Et l’assassin moustachu, qu’est ce qu’il dit l’assassin moustachu ? » humpf humph » qu’il fait, bien en rythme, et en cadence sur son gigot. Il s’active fort le gros du bide, » humph humph », il y met du coeur et de l’ardeur. Mais non, le voilà qui s’impatiente, y’a des gens qui attendent, y’a des gens dans la queue ; la queue ?!
– « Je sais pas moi – qu’on se dit – …des câlins, de la tendresse – qu’on voudrait, avant la sentence, avant la feuille tranchante et affûté du garçon boucher en tablier blanc et bleu, avant le billot en bois et la masse à exploser les boites crânienne – On voudrait bien des câlins oui – qu’on insiste en interne – bon mais quoi ? «
– deux trois cents grammes de tripes en souvenirs, on finit par lâcher
– deux ou trois ? qu’il dit le gros du bide
– heu deux…qu’on confirme tremblant
– faut vous les emballez ?…
– heu comme vous voulez….
– c’est comme vous voulez vous
– y’ a qu’à faire comme ça !
– comme ça comment ? qu’il s’agace le moustachu
– comme ça avec du papier cadeau autour, qu’on ironise
– …?!….et avec ça ?
– ben c’est tout !
– c’est tout ? suspecte le gros du bide en insistant

A ce moment crucial de la partie on sent bien que ça suffit pas. On entend la connotation menaçante. Implicitement on se sent désigné pas rentable, petit joueur, mange-petit. On doit faire un effort, si on veut sortir vivant, on a l’esprit de conservation, on se lance :
– ben……une paire de Francfort !
– …y’a qu’à dire ! qu’il conclue le tueur fou aux mains sales
– Ben oui quoi ! – qu’on gamberge mortifié – c’est juste pour faire bon poids « . On sent bien sinon qu’on aurait dérangé pour rien. Pas dans son assiette peut être mais surtout pas dans la leur ce soir.
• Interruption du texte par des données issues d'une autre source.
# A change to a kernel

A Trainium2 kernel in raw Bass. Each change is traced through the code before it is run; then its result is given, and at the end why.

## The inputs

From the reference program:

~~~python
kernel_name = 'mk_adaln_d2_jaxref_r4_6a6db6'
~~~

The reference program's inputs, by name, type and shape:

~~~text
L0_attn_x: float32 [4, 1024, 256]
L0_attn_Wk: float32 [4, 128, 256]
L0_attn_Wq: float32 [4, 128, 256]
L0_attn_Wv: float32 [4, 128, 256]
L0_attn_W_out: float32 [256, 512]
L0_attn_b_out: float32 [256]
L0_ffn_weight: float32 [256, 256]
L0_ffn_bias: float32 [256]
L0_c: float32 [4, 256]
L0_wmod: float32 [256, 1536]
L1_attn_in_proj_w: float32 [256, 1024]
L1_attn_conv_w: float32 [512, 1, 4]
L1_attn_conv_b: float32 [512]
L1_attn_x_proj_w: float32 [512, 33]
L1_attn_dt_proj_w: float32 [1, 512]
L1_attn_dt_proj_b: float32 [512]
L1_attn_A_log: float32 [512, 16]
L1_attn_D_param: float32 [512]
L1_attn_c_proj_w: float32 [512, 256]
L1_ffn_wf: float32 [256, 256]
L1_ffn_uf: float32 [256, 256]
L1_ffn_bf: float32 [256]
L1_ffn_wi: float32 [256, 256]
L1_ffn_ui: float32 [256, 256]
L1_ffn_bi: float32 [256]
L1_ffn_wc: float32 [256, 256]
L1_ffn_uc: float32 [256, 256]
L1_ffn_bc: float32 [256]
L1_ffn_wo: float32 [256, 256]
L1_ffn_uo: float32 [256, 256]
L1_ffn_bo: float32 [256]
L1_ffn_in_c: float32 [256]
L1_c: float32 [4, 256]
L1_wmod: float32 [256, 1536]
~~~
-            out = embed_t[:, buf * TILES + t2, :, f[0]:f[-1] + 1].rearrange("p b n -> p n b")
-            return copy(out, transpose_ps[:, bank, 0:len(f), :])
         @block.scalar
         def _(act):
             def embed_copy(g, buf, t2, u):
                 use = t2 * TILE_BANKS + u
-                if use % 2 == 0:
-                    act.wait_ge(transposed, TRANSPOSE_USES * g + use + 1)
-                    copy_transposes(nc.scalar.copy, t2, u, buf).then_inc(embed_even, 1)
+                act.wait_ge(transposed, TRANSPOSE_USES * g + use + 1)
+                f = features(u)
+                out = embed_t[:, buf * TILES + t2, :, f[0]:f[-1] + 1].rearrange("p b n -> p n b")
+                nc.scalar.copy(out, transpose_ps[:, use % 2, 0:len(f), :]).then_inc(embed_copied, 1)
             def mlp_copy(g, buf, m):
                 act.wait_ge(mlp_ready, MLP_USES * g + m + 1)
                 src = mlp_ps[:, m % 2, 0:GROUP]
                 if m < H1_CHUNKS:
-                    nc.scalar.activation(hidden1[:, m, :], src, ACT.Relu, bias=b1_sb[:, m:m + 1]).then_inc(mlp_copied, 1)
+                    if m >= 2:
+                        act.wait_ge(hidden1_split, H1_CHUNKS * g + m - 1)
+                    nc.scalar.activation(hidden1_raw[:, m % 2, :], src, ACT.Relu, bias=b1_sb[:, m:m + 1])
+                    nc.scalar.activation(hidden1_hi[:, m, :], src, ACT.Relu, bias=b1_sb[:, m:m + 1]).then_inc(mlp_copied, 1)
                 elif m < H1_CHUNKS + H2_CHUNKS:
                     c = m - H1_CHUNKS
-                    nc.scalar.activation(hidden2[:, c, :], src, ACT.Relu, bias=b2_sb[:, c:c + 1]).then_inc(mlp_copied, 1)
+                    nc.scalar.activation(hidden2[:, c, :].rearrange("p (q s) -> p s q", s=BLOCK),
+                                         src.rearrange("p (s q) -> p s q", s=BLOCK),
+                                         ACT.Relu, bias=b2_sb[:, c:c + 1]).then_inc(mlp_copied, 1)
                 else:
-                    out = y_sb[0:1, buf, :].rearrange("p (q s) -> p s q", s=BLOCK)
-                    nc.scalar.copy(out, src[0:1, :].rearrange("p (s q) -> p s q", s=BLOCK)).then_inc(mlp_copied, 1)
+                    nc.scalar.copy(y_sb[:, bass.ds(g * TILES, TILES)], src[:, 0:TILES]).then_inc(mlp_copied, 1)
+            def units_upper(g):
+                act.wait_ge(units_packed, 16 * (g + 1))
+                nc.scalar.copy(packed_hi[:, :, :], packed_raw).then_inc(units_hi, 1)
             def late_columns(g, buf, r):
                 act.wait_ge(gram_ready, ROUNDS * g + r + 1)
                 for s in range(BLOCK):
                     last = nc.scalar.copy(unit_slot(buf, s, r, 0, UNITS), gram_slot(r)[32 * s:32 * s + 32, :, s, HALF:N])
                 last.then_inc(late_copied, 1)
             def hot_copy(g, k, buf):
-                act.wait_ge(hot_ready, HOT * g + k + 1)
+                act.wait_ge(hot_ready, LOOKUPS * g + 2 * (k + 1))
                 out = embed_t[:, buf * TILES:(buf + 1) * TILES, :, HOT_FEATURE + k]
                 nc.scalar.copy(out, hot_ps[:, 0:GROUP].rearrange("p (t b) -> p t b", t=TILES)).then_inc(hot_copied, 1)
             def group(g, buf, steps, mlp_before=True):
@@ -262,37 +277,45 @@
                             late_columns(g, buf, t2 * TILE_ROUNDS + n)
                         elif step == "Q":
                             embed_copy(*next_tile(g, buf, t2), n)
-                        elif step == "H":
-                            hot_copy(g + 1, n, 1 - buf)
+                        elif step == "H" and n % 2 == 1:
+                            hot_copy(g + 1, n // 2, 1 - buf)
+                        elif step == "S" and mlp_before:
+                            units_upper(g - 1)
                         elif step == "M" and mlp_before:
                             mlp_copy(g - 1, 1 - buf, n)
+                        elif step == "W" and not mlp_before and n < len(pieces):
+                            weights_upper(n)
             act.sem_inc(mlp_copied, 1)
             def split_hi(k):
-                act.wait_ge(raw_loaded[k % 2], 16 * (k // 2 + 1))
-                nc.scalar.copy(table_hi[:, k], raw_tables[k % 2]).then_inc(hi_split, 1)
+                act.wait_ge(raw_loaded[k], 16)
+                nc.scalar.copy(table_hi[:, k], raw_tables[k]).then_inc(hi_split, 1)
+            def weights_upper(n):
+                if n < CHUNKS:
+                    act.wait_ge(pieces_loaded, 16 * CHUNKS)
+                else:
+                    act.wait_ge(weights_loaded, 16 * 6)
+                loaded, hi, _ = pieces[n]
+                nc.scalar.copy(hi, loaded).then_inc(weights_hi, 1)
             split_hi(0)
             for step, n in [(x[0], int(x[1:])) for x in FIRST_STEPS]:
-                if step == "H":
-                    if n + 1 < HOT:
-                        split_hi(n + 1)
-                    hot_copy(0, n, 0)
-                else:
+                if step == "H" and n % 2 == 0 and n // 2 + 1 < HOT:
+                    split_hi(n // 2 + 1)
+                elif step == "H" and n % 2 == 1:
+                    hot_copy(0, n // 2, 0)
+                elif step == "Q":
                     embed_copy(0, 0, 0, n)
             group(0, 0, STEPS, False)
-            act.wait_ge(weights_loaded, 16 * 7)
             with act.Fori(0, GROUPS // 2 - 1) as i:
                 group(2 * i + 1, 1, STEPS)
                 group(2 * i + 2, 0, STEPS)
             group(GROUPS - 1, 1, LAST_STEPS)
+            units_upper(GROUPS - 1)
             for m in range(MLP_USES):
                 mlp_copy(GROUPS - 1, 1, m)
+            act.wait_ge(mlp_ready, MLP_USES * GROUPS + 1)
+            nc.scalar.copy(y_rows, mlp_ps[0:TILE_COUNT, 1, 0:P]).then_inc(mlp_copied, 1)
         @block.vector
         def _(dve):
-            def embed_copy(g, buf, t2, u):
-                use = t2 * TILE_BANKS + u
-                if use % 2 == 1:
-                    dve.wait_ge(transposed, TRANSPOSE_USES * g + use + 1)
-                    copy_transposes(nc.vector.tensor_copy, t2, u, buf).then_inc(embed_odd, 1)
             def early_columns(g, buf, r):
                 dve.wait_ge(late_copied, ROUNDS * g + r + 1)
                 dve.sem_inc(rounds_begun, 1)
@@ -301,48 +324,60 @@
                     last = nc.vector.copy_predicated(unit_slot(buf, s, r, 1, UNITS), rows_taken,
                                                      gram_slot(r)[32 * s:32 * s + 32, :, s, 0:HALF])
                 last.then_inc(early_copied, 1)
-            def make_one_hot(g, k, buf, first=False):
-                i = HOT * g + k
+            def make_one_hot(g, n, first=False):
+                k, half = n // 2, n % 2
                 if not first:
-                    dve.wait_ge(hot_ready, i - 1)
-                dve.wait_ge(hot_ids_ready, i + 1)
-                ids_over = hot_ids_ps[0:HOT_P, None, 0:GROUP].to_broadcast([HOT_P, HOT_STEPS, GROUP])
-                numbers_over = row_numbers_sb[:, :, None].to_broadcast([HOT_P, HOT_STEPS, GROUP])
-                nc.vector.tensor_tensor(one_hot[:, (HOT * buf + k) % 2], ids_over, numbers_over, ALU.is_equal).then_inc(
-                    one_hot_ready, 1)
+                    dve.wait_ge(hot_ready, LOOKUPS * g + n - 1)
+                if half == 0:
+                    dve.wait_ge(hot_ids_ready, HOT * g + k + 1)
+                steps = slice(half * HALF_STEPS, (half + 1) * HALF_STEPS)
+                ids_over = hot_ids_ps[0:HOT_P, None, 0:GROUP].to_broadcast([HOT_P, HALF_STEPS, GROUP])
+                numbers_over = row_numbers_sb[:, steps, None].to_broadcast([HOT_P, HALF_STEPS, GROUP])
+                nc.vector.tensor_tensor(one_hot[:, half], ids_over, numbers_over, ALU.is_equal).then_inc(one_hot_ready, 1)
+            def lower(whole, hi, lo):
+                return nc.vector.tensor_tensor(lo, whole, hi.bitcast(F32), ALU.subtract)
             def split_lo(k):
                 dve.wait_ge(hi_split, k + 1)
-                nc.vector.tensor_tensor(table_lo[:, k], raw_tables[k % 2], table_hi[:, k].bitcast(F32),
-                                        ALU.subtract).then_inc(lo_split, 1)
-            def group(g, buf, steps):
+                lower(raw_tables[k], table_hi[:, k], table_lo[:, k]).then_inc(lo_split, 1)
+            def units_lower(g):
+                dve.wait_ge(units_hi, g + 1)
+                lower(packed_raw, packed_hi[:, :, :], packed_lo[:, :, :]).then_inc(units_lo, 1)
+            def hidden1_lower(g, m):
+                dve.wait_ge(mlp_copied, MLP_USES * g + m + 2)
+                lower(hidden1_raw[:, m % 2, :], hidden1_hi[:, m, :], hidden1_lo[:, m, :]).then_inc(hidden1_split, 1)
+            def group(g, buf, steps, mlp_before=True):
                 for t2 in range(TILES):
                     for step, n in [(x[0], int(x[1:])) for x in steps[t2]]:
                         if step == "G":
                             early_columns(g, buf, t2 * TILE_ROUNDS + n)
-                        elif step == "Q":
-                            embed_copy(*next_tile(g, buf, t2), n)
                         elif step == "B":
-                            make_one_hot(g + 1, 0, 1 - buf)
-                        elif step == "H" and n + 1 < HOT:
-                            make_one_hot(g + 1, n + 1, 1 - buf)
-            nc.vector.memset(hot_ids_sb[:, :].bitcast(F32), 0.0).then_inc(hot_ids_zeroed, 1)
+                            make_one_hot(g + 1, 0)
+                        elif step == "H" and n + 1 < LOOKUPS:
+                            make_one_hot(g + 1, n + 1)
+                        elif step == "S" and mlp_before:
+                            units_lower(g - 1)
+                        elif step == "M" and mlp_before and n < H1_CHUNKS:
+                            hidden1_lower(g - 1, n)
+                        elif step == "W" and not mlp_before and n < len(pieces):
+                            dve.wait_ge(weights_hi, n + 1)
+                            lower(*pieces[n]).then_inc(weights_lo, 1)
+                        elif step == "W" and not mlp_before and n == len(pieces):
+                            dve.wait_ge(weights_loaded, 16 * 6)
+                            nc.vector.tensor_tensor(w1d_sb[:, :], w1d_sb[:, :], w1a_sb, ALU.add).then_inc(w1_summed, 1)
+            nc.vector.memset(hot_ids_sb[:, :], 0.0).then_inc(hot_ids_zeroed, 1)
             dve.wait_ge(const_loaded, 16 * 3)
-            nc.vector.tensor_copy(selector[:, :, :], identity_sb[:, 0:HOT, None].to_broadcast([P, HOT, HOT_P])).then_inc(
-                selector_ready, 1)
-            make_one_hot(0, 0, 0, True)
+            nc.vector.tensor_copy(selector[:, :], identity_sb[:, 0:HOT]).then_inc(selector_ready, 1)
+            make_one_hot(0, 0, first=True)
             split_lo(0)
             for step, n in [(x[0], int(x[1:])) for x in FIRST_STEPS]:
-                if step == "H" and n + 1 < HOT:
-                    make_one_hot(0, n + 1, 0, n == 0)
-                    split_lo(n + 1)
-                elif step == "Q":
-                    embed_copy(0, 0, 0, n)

Manger, ingérer, ingurgiter, faire pénétrer des choses du dehors. On a pris très jeune l’habitude de résister aux plats de résistance. Y’a des choses qu’on avale pas, des choses qui passent pas. C’est pas facile de faire rentrer des choses dedans, alors qu’on à tant de choses à faire sortir déjà, qu’on songe. «
Des saucisses quelle horreur ! » On a un haut le coeur. On pense au hot dog à la sauvette, brûlant à l’extérieur pas décongelé à l’intérieur, dégueulasse !
Le petit monsieur stresse. Il ne voulait pas deux ou trois ou quatre ou cinq ou six ou sept cent grammes de tripes, il ne voulait pas une paire de Francfort. Il voulait bien à la rigueur qu’on se mange entre nous, qu’on s’entre-dévore à coups de sourires carnassiers. Le petit monsieur avait tout à coup la dent dure et carnivore et cannibale. Il voulait, pourquoi pas, qu’on se bouffe à mort les parties génitales, qu’on se vautre dans le comestible, la denrée alimentaire, qu’on se fasse sécher les boyaux au soleil, qu’on se sorte la tripaille à l’air, pour oublier que la vie n’est pas un jeu vidéo.
Parce qu’en attendant, faut s’occuper, qu’on pense, parce qu’en attendant faut qu’on s’aime et qu’on saigne, dans un concert atroce de glapissements sauvages, à coups de bittes dans le fond du fion.